[Stored data]
********

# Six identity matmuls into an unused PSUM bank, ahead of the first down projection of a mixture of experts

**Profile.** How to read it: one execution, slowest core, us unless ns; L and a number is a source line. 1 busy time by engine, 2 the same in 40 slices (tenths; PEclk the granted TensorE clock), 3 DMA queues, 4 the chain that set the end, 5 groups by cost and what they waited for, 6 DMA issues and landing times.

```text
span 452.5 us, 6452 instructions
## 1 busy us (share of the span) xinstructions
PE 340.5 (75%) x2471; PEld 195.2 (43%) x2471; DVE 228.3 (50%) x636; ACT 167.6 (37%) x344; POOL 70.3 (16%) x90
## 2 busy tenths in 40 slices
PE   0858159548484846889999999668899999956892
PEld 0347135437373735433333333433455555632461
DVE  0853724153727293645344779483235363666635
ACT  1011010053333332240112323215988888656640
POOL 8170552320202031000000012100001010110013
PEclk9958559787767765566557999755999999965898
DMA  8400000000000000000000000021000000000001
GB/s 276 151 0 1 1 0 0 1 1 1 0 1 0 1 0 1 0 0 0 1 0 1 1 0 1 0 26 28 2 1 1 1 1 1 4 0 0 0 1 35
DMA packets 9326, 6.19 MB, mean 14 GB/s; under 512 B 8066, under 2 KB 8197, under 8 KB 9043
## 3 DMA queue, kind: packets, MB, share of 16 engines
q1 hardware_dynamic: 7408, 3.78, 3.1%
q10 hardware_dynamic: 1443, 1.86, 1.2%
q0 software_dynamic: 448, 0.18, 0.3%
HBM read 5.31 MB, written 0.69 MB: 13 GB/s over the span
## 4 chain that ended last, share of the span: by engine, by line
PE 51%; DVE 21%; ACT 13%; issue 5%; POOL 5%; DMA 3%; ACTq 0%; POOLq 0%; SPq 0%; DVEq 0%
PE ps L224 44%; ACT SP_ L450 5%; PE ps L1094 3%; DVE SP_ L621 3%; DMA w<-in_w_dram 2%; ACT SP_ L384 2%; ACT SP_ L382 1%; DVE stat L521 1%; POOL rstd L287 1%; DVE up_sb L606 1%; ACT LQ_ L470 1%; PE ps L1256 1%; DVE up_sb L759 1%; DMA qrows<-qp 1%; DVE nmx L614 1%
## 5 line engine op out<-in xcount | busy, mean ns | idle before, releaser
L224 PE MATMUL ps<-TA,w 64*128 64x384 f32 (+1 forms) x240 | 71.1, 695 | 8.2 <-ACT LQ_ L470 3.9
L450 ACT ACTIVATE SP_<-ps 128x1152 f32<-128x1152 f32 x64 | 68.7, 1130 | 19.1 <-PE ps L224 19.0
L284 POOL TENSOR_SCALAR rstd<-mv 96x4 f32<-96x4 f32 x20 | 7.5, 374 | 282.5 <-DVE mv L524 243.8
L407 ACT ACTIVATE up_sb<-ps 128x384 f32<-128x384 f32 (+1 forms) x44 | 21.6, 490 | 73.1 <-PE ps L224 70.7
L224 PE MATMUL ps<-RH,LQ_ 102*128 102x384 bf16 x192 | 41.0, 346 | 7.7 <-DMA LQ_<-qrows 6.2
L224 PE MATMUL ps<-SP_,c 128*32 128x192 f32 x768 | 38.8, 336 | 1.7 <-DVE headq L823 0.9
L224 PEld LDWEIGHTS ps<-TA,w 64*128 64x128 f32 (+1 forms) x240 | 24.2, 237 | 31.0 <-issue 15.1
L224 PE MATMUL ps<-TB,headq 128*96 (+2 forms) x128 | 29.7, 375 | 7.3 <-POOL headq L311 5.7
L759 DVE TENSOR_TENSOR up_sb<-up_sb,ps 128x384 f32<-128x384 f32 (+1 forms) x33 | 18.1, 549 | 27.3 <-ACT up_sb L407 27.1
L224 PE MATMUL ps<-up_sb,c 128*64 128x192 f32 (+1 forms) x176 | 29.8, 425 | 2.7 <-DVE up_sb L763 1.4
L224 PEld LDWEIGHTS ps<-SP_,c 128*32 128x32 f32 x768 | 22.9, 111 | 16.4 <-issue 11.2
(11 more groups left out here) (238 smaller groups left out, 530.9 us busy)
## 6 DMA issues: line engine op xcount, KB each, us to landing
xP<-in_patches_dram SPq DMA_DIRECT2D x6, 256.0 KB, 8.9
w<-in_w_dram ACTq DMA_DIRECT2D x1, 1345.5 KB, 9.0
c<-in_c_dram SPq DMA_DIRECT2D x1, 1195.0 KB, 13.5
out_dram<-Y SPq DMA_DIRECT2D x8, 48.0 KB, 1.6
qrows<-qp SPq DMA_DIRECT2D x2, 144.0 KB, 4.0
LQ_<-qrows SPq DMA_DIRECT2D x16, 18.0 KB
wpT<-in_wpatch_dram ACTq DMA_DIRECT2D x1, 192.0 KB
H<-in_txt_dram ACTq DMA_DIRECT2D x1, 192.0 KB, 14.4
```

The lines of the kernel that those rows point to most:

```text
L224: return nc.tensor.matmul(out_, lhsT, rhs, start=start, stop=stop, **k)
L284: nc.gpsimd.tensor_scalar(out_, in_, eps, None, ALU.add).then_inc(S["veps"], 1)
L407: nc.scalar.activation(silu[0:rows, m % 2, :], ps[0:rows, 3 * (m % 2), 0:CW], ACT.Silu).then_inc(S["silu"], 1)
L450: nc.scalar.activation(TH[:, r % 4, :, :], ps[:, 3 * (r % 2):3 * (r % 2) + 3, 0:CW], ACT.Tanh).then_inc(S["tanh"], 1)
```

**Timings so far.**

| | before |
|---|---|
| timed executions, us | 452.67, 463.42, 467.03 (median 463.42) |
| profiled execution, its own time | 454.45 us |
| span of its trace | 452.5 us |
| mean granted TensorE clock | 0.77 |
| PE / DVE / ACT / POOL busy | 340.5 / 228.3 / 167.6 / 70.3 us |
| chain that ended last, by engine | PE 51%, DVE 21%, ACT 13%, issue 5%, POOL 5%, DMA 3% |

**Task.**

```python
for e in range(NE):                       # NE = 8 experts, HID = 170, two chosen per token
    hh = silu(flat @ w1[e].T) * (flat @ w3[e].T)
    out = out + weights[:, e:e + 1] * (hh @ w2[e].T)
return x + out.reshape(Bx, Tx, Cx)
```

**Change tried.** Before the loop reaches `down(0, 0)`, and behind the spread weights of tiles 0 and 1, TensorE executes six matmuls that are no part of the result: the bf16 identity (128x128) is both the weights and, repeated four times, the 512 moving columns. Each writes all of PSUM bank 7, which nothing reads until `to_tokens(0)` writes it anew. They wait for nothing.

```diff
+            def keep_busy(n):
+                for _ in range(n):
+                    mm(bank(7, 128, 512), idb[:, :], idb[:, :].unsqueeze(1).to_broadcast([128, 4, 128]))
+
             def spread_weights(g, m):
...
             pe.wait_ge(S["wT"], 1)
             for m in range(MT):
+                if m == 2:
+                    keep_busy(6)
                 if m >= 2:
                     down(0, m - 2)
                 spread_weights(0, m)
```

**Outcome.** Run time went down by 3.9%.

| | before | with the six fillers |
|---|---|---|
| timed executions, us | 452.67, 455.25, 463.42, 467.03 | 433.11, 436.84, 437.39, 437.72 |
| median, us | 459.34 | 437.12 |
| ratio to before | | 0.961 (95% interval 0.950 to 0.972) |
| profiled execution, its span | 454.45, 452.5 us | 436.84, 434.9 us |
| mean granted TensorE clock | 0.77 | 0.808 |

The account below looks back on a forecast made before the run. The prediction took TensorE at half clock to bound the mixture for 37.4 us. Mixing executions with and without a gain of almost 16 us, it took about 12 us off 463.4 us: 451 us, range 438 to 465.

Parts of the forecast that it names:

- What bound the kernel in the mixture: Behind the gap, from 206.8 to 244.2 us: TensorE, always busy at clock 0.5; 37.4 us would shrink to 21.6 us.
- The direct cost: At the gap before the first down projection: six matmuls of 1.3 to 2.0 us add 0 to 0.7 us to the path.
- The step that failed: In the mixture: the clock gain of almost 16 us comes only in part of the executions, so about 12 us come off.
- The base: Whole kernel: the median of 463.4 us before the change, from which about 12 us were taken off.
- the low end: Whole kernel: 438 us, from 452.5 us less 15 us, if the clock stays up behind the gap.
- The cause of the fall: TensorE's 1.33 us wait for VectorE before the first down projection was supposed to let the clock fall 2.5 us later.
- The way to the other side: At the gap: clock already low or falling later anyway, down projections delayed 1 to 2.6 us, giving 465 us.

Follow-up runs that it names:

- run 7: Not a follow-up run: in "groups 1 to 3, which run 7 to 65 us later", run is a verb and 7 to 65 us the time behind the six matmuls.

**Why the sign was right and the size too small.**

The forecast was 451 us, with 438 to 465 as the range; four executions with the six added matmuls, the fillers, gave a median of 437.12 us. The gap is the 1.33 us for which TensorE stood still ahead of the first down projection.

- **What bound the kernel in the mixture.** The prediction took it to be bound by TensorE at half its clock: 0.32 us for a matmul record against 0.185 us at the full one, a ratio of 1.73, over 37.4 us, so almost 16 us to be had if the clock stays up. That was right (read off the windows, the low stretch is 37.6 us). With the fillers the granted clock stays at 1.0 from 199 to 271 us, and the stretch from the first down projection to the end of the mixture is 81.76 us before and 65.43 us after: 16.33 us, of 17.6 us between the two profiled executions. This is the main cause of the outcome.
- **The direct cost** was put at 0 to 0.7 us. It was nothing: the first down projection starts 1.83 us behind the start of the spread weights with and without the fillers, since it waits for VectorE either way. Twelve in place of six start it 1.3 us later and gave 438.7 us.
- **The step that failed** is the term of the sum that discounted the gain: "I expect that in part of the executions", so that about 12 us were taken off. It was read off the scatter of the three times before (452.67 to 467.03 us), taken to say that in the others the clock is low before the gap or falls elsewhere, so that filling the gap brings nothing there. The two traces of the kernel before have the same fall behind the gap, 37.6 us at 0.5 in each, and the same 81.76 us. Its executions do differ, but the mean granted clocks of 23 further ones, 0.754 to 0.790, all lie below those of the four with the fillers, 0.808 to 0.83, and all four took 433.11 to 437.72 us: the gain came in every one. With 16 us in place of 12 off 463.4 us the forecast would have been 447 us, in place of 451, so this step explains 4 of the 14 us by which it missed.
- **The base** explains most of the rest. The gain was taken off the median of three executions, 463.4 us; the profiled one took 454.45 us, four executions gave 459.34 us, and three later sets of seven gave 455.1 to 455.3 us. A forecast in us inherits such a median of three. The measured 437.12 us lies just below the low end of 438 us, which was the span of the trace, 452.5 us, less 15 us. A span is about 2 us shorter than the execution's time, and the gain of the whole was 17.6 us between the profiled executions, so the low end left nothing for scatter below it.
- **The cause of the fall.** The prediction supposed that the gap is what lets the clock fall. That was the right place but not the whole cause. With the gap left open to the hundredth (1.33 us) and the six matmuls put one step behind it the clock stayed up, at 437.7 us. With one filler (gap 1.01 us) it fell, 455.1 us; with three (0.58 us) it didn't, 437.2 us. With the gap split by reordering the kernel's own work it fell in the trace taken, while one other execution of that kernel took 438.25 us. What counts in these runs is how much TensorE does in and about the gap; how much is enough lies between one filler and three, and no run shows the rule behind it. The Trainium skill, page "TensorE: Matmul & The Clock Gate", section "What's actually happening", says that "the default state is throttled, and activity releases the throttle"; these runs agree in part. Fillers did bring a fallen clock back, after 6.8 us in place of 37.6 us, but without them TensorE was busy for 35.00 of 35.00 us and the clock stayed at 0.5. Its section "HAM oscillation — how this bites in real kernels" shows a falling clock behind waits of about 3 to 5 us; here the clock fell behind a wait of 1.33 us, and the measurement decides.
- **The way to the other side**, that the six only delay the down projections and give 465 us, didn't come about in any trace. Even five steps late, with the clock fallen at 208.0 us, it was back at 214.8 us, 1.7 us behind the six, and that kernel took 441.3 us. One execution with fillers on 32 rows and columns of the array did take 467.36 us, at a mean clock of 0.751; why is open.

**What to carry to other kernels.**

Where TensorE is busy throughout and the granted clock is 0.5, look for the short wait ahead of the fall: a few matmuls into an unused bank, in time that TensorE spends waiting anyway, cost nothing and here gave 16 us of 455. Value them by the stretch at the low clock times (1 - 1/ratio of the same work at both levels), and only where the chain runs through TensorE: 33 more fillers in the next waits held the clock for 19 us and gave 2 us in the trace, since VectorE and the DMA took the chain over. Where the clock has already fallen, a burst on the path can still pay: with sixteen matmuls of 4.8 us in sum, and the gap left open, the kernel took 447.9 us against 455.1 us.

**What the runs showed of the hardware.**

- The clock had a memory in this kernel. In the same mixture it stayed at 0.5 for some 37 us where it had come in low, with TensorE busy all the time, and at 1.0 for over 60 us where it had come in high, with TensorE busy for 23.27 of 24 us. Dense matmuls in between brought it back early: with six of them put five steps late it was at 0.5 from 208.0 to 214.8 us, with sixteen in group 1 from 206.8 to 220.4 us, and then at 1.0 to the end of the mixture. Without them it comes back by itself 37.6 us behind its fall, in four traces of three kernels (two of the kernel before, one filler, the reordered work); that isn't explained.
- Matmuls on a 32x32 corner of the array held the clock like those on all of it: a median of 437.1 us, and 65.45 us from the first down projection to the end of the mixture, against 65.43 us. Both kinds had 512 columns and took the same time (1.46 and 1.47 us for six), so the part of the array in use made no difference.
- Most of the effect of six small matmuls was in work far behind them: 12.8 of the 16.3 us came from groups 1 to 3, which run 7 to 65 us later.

********

* PROBLEM DETAILS
Using the data above, repeat exactly the lines that begin at the line with "to 0.972) |" and end at the line with "0.77 | 0.808 |", both ends included.

* RESPONSE TO THE EXERCISE
| ratio to before | | 0.961 (95% interval 0.950 to 0.972) |
| profiled execution, its span | 454.45, 452.5 us | 436.84, 434.9 us |
| mean granted TensorE clock | 0.77 | 0.808 |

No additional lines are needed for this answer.